Rebanadas de vainilla
- Paul Goodwin
- 16 abr
- 3 Min. de lectura
por Paul Goodwin
Estaba en una carrera con la abuela Gormley. Era la misma carrera todos los martes. Devoraba sus sándwiches de jamón como si llevara una semana muerta de hambre. Yo no tenía ninguna posibilidad. Tenía que comerme una manzana después de mis sándwiches de queso. Si no me los comía, tendría problemas con mi madre. Así que la abuela Gormley siempre ganaba. Su premio: no una, sino dos rebanadas de vainilla que mi tía, que trabajaba en una pastelería, nos había dejado a las dos. Una para cada una. Sí, una para cada una.
La abuela Gormley y yo competimos en nuestra desigual competencia en casa de mi tía. Yo estaba allí porque odiaba las comidas escolares de los martes. La abuela Gormley estaba allí para ayudar con la limpieza de mi tía. Le encantaba limpiar, trabajar duro y ayudar a la gente. Era un deber moral. Una vez, una cola de coches se detuvo frente a la casa. Un autobús lleno de gente mayor en una excursión de un día miró hacia nuestra ventana con cortinas de red. La abuela Gormley corrió la cortina unos centímetros, con un plumero arrugado en la otra mano. —Ven aquí—, susurró. —Mira a esos demonios ociosos.

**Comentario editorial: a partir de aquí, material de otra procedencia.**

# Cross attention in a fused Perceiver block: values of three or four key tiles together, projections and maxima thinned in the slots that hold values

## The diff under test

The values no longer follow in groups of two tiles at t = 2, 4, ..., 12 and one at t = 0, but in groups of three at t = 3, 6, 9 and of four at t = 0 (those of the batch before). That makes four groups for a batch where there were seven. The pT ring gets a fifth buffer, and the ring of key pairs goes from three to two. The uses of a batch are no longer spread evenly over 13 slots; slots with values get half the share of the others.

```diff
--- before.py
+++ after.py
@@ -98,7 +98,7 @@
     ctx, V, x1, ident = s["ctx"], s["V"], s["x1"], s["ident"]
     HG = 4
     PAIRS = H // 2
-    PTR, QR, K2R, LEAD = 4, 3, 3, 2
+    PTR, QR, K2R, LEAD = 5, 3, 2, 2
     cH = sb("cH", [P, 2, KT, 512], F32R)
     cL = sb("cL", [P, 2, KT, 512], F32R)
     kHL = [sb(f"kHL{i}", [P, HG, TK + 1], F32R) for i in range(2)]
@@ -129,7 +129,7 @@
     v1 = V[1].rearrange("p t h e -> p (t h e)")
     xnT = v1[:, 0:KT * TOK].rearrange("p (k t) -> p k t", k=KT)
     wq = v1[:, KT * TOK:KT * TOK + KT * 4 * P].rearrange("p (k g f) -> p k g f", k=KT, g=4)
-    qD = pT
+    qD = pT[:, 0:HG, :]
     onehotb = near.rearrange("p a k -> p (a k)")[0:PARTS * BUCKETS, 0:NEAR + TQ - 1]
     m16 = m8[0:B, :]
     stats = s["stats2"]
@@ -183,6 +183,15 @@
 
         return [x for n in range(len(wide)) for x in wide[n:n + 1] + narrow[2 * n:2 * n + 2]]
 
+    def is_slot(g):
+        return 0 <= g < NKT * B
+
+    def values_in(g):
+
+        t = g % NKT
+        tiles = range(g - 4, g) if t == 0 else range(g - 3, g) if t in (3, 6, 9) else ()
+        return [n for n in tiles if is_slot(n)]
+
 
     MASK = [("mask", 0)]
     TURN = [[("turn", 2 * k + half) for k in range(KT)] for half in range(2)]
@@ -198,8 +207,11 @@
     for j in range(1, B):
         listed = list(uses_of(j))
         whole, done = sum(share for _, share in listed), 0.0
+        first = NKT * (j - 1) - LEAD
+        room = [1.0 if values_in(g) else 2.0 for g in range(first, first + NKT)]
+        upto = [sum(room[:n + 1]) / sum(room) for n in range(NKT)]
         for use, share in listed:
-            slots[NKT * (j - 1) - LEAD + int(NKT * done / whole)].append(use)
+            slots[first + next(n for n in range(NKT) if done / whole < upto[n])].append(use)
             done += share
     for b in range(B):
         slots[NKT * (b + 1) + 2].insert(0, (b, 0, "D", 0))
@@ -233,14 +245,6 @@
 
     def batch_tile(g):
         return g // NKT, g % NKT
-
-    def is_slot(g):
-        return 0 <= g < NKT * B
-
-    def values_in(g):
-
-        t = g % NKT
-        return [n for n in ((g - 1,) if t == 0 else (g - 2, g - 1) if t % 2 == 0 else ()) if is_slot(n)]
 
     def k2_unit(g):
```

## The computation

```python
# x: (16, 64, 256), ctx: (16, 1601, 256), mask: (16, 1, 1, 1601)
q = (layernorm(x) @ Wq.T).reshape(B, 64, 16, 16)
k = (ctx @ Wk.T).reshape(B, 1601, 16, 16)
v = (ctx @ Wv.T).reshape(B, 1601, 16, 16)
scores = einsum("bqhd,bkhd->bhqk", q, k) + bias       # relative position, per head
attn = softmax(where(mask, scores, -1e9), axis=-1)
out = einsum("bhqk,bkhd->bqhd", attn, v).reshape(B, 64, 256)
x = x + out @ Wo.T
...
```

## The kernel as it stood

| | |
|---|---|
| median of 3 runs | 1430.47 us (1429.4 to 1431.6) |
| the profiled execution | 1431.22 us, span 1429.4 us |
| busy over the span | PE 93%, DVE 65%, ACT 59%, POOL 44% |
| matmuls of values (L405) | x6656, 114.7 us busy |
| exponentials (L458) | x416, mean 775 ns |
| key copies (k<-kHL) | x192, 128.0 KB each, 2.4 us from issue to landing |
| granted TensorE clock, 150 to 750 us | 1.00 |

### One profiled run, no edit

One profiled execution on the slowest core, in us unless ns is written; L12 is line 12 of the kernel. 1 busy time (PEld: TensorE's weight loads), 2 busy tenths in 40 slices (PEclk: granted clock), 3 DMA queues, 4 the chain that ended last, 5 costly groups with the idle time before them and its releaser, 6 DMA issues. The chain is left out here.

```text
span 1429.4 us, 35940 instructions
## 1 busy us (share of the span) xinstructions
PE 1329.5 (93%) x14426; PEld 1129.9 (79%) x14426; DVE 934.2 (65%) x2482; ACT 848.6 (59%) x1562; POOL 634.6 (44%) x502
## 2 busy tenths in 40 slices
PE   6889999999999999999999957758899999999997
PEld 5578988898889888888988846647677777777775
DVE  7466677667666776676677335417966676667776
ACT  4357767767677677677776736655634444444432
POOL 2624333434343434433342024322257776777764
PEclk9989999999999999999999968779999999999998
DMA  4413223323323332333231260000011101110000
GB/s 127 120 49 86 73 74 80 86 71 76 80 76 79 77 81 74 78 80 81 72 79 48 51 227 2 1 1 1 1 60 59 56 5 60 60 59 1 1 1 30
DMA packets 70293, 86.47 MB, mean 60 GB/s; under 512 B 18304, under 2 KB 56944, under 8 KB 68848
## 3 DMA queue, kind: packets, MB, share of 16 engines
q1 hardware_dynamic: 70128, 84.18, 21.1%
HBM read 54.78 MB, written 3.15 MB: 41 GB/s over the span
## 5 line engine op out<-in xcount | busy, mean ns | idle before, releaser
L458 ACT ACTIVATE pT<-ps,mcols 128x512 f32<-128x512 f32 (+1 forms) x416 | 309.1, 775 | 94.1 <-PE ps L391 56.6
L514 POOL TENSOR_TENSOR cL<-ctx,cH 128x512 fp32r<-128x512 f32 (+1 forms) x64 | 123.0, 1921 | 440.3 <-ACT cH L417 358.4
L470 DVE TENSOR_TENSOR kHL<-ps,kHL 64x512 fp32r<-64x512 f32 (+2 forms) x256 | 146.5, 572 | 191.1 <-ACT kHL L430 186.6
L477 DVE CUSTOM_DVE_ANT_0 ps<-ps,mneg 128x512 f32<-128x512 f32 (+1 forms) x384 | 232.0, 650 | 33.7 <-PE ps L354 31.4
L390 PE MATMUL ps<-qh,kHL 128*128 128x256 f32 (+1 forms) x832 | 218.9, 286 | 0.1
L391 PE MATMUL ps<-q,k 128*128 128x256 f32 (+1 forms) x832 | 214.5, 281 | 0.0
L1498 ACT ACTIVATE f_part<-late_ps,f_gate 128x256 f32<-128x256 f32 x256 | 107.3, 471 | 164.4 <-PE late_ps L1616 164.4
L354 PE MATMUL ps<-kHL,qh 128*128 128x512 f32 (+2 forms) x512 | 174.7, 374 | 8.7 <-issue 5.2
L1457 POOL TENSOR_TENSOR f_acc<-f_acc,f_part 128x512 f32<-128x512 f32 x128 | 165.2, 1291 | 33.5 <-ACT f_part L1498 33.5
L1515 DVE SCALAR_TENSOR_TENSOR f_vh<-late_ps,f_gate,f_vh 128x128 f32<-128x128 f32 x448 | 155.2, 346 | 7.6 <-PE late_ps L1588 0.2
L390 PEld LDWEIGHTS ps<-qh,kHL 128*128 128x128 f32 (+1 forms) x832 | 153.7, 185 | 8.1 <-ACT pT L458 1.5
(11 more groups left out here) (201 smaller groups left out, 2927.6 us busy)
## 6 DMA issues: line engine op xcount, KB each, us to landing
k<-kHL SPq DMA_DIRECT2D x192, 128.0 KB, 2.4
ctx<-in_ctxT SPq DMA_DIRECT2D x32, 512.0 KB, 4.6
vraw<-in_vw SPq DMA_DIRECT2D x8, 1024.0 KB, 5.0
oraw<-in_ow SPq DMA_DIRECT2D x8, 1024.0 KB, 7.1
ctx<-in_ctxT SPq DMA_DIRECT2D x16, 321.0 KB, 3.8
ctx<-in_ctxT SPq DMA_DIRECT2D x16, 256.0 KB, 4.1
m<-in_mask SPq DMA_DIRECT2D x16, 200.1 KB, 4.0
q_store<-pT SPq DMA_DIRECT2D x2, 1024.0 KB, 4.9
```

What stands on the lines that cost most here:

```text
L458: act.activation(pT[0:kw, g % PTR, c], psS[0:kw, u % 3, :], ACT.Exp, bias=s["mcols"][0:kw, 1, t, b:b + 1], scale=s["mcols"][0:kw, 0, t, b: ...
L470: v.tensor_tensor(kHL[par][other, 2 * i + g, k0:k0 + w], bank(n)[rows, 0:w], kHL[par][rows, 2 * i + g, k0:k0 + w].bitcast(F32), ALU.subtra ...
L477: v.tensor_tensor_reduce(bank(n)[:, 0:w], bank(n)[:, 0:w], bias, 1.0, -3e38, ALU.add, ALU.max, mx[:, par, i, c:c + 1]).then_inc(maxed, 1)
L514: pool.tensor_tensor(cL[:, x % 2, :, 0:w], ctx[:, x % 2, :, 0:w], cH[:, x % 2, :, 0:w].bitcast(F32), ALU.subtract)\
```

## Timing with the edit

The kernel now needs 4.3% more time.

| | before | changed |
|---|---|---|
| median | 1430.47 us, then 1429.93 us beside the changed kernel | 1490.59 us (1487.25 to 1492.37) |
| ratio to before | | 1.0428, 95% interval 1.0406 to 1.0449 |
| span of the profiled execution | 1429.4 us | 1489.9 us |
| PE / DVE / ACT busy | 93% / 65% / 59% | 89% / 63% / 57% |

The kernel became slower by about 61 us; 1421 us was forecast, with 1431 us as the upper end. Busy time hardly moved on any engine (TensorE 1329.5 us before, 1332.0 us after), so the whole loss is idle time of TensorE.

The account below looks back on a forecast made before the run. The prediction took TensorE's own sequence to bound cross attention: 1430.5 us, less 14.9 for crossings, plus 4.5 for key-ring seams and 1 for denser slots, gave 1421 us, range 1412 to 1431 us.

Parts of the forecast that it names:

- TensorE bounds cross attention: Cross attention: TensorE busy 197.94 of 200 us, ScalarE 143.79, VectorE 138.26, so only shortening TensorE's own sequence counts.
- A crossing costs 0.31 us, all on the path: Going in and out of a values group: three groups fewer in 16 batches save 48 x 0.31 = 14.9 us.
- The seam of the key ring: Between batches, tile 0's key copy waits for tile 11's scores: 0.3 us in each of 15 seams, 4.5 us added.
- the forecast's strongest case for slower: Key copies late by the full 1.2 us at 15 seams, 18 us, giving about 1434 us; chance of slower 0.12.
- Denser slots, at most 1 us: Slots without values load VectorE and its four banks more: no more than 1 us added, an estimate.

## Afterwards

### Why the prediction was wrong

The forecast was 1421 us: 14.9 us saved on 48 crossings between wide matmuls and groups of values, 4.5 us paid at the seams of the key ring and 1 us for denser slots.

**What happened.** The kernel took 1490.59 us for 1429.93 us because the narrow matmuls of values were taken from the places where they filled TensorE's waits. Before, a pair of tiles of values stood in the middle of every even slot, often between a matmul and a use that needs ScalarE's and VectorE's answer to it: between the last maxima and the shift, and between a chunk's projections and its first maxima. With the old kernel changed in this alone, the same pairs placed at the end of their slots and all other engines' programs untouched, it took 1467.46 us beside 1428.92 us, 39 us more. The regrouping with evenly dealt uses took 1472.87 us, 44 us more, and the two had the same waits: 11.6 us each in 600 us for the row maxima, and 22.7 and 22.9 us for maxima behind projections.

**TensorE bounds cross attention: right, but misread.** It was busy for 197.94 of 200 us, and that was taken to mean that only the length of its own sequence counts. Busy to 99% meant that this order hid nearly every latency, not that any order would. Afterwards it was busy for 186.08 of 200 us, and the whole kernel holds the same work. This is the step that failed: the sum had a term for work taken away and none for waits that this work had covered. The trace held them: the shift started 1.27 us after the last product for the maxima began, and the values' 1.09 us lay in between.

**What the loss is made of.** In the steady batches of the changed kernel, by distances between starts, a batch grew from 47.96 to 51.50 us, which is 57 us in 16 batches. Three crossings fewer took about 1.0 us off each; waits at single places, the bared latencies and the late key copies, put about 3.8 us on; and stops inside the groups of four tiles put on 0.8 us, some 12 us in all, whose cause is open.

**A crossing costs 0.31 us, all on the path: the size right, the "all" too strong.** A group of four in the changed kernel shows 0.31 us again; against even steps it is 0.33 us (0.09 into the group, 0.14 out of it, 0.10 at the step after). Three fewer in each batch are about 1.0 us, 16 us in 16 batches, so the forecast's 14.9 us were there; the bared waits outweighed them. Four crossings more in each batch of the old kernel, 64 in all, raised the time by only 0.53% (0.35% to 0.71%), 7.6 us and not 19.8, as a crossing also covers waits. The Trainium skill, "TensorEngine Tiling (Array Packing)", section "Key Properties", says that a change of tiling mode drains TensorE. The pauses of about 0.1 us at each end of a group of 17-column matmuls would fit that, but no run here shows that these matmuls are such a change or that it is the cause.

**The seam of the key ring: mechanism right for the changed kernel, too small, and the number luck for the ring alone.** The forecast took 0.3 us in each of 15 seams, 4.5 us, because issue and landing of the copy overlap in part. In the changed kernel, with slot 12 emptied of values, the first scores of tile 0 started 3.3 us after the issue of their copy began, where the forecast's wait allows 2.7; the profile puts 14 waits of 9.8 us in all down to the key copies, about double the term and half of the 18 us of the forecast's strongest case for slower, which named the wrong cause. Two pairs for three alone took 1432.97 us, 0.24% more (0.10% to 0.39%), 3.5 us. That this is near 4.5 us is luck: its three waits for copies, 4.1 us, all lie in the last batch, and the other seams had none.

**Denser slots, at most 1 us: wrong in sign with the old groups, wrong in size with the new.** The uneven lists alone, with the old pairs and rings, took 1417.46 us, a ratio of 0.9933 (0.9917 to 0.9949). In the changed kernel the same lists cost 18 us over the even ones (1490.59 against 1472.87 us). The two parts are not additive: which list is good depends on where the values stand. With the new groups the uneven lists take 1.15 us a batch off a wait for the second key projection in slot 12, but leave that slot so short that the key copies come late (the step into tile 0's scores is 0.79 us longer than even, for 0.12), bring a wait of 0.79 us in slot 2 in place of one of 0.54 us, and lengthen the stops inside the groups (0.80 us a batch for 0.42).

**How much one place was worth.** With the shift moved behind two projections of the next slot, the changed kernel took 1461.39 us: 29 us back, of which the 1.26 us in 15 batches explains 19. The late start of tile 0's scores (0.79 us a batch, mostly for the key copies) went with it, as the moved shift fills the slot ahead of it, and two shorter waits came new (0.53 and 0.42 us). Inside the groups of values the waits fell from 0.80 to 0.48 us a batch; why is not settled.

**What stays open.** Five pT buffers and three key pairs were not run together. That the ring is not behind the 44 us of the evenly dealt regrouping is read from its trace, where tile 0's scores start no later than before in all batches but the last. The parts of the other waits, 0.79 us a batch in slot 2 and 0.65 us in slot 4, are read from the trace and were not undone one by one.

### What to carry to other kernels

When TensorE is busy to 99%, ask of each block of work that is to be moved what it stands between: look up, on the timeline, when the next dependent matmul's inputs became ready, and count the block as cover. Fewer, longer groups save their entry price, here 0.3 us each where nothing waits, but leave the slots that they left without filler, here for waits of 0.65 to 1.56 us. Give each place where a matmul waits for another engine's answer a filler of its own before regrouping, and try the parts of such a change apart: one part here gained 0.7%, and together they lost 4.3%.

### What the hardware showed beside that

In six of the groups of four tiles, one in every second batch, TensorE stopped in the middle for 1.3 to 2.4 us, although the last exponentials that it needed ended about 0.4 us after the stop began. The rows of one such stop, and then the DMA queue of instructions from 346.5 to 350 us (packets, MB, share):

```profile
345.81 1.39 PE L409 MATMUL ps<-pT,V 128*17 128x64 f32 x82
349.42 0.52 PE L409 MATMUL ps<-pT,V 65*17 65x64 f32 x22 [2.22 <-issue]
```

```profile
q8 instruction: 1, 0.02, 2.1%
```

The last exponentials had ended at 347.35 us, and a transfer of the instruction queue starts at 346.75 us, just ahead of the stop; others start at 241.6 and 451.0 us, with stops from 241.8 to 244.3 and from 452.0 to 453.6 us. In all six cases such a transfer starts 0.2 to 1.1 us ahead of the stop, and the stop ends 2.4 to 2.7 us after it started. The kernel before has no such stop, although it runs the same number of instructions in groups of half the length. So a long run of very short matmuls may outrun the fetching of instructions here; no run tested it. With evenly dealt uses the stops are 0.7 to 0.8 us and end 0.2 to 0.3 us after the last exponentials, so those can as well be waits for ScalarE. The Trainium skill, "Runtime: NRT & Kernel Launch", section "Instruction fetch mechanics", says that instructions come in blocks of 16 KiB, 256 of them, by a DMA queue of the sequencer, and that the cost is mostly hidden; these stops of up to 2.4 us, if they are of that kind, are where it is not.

Como de costumbre, los caniches de mi tía se movían alrededor de la mesa, esperando una golosina que nunca llegaba. Su pelaje de lana metálica te rozaba las piernas desnudas. Si hacías contacto visual, se sentaban y suplicaban. Luego, gruñían y ladraban frustrados. —Malditos perros ladradores—decía la abuela Gormley entre mordiscos desesperados, con las mandíbulas moviéndose a toda velocidad. La gente decía que tenía la lengua afilada, pero un corazón bondadoso. Desconocían su debilidad por las rebanadas de vainilla.
Ese martes, la abuela Gormley estaba resfriada. Eso no le impidió ganar la carrera de la semana. Pero cuando volvió a limpiar después de comer, le dio un ataque de estornudos y se sacó la dentadura postiza para ponerla en la chimenea. Estaba a punto de volver a la escuela cuando la oí maldecir en la sala.
La abuela Gormley estaba arrodillada, mirando bajo el sofá. Estiró un brazo, pero lo sacó rápidamente, pero recibió un gruñido escalofriante. —¡Me ha mordido la dentadura!—empezó, y su frase terminó con otro ataque de estornudos.
—Déjame intentarlo—dije.
La abuela Gormley gimió al ponerse de pie. El caniche y yo nos miramos fijamente en la penumbra. Los dientes se interponían entre nosotros, un desafío. Parecían intactos. Podía ver el blanco de los ojos del caniche, pero parecía juguetón. Estaba esperando mi siguiente movimiento.
Agarré los dientes al instante, pero el perro también los agarró. Sentía su hocico frío y su saliva contra mi mano. Estábamos en un tira y afloja, pero yo ganaba. Los gruñidos del perro se veían amortiguados por su mordida. Un tirón rápido y presentí que esos dientes volverían conmigo.
Entonces, tuve un pensamiento rencoroso. Solté los dientes. El perro, disfrutando de su victoria, se retiró con su recompensa. —Lo siento, no pude conseguirlos.—mentí. —Casi me muerden gravemente. Podría haber perdido un dedo.
Gruñidos de satisfacción, intercalados con crujidos que crujían como huesos, nos provocaban desde debajo del aparador.
—Bueno, hiciste lo que pudiste. —La boca de la abuela Gormley era una cueva oscura sobre una barbilla prominente. Pero ya estaba puliendo los metales de mi tía.—Ahora vuelve a la escuela, o llegarás tarde.
La abuela Gormley nunca se molestó en comprarse dientes nuevos. Dudo que se los hubiera podido permitir. Desde entonces, siempre me quedaba con las rebanadas de vainilla primero. Pero era generoso y siempre le dejaba la segunda.
Aunque no tan generoso. Ahora, ojalá se los hubiera dejado a ambos.